In conversation: Micaela Brinsley
A discussion with Micaela Brinsley in which we touch upon being stained by our separate research projects and why archive fever helped us become… us. Where I remain a little private about a budding project, Micaela reckons with being consumed by a ghost and how memory’s discoloration has continually affected her work.
In addition to her generous and graceful insight, Micaela wrote a piece for Amurmur.
*The following essay contains subjects that may be upsetting or triggering for some readers. Please take care while reading.
In Suspension of the Before To After
Micaela Brinsley
As if a part of me exists within the mitochondria of a dream. I'm somehow suspended in a snow globe, floating. When I look back at my time in Amsterdam, researching Charlotte Salomon’s archive, its moment exists in me as a kind of stillness.
As it was happening, I felt as if I was changing from second to second. Living on the edge of knowing myself, it's the same feeling as licking frosting off of the tip of a sharpened knife. There's a way in which the thrill of entering into a kind of monastic bubble of the self, for me, it surpassed any previous sensation of joy or laughter, or even of pain or suffering. For that moment in 2022, I was entirely and utterly dedicated to the study of something that I will never fully know, that I wanted to get closer to and closer to, despite the impossibility of satisfying my desire. Every piece of information I learned felt as if I found a new way of opening a door, as I became increasingly sensitive to this feeling of being so fully attuned to one thing, to one sensation—the sensation of being autonomous.
Like being in a state of constant ecstasy. The only reason why it could be sustained over the course of some months was because I knew that I had walked in from a specific door on a certain day, at a certain moment, and that I would also be exiting from another door at a different moment, with a date that had been selected ahead of time. That gave me permission to surrender to the time in-between. I had an entry point, I had an exit, so I was able to surrender fully to whatever came my way within the archive. There, I felt myself becoming porous to a world that I was choosing to inhabit.
Not my world, but the world of Charlotte Salomon, opened itself before me in fragments.
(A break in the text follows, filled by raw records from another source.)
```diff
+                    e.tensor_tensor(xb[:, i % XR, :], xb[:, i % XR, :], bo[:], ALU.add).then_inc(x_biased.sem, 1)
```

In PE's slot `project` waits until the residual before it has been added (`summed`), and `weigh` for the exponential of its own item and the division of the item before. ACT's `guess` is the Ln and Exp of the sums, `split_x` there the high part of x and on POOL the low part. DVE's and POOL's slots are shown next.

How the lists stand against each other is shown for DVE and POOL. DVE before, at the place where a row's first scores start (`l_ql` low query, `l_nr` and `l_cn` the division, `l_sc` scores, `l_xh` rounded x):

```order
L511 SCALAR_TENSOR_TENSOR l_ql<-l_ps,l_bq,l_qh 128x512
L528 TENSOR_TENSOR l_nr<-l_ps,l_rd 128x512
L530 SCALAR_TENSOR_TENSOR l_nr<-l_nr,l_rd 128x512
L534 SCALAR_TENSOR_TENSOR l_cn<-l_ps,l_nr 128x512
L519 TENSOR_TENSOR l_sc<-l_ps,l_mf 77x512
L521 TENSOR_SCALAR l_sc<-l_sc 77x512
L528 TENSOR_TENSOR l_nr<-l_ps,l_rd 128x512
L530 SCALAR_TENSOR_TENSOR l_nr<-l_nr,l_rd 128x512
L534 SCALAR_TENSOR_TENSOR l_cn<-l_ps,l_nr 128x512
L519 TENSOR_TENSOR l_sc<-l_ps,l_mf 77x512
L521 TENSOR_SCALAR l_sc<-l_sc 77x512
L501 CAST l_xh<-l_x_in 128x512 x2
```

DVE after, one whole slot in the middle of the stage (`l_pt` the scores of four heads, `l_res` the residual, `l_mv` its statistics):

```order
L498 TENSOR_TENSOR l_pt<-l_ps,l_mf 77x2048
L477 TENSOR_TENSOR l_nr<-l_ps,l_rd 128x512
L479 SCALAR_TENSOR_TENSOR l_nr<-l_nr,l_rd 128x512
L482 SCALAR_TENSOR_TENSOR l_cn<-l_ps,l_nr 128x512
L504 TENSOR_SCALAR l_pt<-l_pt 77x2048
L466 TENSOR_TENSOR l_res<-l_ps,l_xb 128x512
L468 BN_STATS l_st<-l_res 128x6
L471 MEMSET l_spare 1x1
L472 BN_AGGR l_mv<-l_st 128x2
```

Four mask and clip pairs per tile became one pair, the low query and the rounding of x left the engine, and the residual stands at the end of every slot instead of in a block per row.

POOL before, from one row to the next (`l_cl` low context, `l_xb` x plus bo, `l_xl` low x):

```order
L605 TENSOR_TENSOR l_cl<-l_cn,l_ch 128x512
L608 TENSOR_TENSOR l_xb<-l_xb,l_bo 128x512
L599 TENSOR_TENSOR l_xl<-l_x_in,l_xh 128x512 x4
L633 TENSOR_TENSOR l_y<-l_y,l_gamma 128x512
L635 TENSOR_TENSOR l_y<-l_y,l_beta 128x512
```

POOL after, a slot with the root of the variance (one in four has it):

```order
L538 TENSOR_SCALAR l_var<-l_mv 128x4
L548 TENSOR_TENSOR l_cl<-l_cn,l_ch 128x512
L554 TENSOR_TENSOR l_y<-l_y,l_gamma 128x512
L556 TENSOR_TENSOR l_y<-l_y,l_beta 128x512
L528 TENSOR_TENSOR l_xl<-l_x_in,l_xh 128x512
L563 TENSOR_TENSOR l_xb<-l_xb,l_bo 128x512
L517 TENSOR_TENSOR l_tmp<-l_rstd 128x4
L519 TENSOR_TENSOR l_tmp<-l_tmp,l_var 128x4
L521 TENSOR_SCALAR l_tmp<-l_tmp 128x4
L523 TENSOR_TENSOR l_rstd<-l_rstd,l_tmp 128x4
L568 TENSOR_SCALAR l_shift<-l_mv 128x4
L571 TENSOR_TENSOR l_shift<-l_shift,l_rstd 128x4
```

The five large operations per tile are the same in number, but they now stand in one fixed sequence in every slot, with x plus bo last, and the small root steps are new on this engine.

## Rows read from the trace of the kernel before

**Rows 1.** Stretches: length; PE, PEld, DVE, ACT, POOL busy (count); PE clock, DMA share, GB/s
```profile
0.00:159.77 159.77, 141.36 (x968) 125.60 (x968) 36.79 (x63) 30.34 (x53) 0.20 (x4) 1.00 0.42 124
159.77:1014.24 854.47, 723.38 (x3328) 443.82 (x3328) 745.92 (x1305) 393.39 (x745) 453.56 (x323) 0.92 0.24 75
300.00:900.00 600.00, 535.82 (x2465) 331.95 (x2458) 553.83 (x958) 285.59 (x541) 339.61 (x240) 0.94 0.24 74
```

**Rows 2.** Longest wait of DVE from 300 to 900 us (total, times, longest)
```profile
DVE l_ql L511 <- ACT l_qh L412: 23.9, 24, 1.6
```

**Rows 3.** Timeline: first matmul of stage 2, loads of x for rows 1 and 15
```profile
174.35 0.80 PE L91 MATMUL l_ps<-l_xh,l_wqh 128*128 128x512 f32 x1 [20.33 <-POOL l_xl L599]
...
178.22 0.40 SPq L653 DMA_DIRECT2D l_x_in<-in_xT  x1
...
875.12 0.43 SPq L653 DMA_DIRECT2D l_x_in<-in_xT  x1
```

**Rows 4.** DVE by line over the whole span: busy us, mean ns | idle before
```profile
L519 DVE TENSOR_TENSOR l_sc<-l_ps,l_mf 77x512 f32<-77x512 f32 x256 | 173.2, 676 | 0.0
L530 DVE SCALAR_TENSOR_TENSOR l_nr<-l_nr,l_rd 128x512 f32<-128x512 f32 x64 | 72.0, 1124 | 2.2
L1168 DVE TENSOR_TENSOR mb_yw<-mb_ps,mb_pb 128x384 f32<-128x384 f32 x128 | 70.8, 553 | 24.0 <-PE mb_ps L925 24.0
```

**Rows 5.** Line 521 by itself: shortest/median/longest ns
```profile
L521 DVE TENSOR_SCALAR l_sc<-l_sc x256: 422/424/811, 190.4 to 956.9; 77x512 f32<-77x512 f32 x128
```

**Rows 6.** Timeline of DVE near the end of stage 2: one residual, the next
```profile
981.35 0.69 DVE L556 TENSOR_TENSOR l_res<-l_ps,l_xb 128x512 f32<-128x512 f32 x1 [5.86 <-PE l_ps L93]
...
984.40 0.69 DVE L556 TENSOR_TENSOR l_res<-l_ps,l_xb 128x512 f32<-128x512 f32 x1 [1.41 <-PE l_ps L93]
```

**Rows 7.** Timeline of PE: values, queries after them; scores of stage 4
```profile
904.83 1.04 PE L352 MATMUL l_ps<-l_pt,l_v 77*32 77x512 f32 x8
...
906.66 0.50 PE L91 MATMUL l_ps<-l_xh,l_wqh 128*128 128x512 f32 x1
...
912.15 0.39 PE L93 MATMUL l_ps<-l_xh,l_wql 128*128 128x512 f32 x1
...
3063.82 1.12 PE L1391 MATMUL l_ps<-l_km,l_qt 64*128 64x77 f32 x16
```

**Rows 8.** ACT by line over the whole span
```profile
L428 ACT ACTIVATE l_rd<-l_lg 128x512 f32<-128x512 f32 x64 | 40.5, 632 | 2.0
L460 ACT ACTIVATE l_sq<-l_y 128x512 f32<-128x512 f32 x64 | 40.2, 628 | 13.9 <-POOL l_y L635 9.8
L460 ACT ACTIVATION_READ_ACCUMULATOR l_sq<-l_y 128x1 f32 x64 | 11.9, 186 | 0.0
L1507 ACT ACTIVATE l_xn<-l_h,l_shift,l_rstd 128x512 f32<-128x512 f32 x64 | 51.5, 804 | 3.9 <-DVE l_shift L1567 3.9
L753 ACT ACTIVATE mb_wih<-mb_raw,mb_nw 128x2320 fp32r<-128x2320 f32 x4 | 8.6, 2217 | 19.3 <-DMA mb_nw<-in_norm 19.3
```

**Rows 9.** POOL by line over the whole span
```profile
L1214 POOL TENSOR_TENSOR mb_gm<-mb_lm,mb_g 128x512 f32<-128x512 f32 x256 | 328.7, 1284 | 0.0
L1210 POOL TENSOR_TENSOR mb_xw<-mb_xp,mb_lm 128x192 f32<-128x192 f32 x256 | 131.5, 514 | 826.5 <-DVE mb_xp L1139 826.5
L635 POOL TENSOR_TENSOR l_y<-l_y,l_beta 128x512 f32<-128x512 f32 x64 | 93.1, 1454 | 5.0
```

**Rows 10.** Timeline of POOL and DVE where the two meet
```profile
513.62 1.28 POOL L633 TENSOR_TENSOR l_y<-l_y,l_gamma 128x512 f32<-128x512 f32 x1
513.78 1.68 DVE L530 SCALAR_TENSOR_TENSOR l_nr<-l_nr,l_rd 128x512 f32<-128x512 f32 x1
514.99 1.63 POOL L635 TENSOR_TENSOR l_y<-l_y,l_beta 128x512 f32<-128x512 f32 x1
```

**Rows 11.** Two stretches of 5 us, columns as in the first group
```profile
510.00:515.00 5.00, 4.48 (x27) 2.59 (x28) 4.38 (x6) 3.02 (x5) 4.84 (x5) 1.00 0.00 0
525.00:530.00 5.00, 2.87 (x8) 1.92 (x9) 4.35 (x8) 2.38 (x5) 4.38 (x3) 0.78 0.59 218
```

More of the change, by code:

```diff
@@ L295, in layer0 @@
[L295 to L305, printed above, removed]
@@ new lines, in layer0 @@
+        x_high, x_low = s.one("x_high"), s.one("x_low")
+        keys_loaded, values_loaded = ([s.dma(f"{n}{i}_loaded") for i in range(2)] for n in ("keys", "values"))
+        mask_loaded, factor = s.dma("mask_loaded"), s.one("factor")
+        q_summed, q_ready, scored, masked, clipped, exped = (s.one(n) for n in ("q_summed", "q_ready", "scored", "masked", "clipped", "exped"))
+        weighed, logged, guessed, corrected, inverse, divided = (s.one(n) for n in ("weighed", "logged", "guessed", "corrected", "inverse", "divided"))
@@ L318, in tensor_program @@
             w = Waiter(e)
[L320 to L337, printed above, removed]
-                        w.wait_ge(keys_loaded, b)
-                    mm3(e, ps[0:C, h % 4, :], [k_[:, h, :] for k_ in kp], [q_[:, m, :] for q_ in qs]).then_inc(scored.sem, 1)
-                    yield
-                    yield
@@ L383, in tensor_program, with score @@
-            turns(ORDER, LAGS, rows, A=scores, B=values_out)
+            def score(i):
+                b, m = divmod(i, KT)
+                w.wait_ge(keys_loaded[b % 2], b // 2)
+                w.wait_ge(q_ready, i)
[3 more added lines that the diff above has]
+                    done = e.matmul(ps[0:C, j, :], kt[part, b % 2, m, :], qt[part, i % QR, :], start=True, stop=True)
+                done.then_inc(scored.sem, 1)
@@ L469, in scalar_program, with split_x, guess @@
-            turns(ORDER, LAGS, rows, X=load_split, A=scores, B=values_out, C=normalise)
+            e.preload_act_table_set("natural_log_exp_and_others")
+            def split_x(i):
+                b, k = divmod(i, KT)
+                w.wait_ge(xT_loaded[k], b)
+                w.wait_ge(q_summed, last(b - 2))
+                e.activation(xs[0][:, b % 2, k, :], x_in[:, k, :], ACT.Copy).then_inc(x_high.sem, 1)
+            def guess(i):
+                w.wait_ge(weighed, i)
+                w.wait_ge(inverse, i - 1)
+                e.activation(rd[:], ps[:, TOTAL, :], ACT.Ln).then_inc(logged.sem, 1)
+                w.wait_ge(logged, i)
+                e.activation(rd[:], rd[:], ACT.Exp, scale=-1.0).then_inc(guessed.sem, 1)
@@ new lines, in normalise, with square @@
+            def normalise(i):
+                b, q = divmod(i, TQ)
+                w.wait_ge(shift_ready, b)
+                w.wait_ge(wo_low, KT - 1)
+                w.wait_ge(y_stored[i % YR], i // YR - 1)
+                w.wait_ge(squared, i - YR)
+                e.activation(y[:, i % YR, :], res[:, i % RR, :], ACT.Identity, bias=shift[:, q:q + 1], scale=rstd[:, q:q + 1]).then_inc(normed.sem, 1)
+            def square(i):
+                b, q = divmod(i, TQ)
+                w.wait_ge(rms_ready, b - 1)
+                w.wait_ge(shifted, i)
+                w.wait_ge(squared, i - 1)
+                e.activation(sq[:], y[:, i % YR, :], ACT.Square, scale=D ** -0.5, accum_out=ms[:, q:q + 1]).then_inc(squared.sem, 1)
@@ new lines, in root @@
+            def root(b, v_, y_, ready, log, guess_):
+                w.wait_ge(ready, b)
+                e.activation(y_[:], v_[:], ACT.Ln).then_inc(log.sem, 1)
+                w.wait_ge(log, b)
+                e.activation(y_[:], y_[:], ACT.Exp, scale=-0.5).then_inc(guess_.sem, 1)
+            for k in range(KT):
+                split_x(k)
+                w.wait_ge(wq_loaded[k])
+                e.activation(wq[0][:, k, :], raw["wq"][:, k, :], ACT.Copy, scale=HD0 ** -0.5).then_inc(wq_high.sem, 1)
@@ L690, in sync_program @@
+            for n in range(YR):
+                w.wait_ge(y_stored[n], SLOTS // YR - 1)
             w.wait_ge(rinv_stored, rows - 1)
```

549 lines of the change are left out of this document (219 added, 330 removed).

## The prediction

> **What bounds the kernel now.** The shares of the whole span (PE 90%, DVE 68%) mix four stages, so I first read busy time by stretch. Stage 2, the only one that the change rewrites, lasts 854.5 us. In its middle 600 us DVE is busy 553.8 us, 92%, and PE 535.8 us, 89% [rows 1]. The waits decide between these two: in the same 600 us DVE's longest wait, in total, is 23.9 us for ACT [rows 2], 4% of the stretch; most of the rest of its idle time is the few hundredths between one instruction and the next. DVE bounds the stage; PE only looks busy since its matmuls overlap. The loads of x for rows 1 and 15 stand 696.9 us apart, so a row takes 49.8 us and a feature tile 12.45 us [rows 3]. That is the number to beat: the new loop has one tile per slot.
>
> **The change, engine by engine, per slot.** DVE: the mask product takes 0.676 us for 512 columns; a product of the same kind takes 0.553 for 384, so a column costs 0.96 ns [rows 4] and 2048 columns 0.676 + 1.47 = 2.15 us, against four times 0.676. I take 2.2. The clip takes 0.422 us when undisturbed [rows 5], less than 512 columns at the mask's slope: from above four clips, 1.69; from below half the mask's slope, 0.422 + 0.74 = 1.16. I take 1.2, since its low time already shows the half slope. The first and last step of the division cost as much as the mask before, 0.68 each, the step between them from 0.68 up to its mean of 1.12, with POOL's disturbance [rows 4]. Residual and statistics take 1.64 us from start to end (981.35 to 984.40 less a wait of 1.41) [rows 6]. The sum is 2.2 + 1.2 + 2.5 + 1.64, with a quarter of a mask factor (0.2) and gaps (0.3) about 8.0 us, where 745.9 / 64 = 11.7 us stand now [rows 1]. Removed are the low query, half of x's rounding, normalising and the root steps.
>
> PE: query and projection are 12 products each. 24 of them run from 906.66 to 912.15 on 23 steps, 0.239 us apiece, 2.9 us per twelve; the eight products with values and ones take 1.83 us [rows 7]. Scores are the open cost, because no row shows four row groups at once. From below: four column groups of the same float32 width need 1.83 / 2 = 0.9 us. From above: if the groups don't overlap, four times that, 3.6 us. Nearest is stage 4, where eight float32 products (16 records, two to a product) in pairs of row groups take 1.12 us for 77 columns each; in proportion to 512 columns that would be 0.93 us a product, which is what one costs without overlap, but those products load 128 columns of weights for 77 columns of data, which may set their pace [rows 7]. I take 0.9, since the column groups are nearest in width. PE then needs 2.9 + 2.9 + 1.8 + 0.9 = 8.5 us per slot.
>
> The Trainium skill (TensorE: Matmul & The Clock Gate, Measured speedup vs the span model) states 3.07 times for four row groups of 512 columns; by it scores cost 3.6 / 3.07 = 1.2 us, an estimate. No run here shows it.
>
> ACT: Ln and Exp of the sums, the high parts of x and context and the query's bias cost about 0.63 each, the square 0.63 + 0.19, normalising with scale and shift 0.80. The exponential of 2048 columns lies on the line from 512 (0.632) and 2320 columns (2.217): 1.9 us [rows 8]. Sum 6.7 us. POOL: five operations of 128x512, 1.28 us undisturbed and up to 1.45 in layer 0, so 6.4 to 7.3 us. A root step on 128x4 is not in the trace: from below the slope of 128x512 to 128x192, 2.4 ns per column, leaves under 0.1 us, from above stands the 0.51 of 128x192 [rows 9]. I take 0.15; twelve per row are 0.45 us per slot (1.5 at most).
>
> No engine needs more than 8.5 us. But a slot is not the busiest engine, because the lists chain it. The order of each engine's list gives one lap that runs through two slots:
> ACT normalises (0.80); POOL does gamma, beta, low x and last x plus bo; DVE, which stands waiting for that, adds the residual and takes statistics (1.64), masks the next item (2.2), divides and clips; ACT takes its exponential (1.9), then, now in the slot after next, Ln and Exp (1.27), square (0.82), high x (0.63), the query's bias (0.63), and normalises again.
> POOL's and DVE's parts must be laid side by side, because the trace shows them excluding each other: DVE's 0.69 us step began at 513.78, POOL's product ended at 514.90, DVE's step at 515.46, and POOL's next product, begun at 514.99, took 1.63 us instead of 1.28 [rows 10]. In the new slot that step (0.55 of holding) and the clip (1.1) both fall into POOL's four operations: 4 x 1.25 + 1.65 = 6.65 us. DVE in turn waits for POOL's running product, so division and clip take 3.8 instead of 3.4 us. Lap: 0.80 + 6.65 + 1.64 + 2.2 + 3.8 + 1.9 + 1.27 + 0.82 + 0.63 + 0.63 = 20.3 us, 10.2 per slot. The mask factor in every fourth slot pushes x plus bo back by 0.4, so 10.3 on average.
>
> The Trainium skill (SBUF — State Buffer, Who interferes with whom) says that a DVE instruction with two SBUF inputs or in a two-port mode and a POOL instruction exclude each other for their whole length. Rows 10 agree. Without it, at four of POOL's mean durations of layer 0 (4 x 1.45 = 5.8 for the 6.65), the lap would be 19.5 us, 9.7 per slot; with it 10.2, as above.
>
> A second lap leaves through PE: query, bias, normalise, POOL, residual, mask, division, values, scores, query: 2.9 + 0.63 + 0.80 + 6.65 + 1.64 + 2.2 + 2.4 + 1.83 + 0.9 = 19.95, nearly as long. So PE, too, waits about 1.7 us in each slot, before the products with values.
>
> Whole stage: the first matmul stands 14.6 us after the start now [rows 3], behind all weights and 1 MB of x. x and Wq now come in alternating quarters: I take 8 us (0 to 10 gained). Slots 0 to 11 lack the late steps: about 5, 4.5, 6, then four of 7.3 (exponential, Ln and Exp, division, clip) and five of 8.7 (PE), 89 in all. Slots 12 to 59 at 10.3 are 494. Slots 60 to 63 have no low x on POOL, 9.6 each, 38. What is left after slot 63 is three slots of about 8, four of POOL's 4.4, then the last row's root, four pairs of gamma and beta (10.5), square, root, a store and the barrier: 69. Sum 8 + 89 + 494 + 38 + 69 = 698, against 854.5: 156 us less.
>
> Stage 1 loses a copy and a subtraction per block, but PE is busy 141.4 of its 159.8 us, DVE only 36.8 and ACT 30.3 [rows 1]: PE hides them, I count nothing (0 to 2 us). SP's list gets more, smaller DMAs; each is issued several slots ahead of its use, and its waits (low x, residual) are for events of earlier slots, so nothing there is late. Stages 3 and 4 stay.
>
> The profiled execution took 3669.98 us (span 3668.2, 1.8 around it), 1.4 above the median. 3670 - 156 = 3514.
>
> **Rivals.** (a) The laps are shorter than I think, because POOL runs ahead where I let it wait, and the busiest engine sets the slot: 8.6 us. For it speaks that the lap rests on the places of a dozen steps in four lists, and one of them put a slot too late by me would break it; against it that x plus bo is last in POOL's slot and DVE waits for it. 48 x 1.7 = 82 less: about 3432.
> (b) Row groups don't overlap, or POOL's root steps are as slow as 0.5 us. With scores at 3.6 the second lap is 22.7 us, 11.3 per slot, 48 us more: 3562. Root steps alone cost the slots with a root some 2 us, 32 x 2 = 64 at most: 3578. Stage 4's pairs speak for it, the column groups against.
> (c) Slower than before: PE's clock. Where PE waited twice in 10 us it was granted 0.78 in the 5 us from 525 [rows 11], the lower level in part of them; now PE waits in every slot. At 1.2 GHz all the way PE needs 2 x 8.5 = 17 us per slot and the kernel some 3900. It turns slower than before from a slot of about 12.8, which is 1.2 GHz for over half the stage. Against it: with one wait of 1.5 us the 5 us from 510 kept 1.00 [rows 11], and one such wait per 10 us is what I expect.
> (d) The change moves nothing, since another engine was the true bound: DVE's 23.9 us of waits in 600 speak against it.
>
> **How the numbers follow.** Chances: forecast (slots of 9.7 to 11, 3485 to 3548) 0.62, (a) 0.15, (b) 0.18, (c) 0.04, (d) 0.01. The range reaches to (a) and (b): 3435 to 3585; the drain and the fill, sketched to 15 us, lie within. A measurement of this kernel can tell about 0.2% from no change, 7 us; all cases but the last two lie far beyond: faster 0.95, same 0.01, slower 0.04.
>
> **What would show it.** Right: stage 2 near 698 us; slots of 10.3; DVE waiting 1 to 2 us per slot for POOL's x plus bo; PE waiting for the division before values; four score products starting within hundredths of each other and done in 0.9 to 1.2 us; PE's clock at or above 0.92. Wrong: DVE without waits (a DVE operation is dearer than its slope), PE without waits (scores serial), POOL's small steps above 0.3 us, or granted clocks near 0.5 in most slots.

For the first time in my life, I felt as if I was someone that I could choose to be. Previously, my upbringing was tinged with a sense of dislocation, as if I had been almost created in the proper shape as a fetus before my birth, but something in me was missing. That the code had been inputted almost, almost correctly. Perhaps I felt like a permanent phantom limb, an extension of a body with a too-long gestational period (I was supposed to be a Leo, but was born a Virgo). Because I had this sense that there was something off about me, I constantly felt as if my existence was contingent on responding “correctly” to whatever came my way, rather than wandering through a sequence of events that I was choosing for myself. The self-imposed surrender into the archival world of another person became the method by which I could entirely run away from my previous life, which, as I spent more and more time in the archives, felt less and less real.
Previously, I invested all of my critical, emotional, and sensorial attention into succeeding in the world of theater. That heightened awareness of every moment and my conviction that without my full attention, opportunities would slip away from me—once I let go of all of it, this temporary moment in time underground taught me of how much attention I was capable of giving to my own life. I was now capable of giving attention to what it felt like to walk, by myself, across a moonlit bridge at night. The taste of apple pie with the lick of coffee, right behind. The touch of a finger against my thigh. The smell of the train when I walked through its doors on my way back to the small room I was renting, slightly outside of the city limits of Amsterdam. Every moment, every action, was now tinged with 360 consciousness, as opposed to the disassociation that had previously marked my days. In other words, before my time in the archives, all of my energy had been directed to succeeding at something in my life, rather than living all of it for myself.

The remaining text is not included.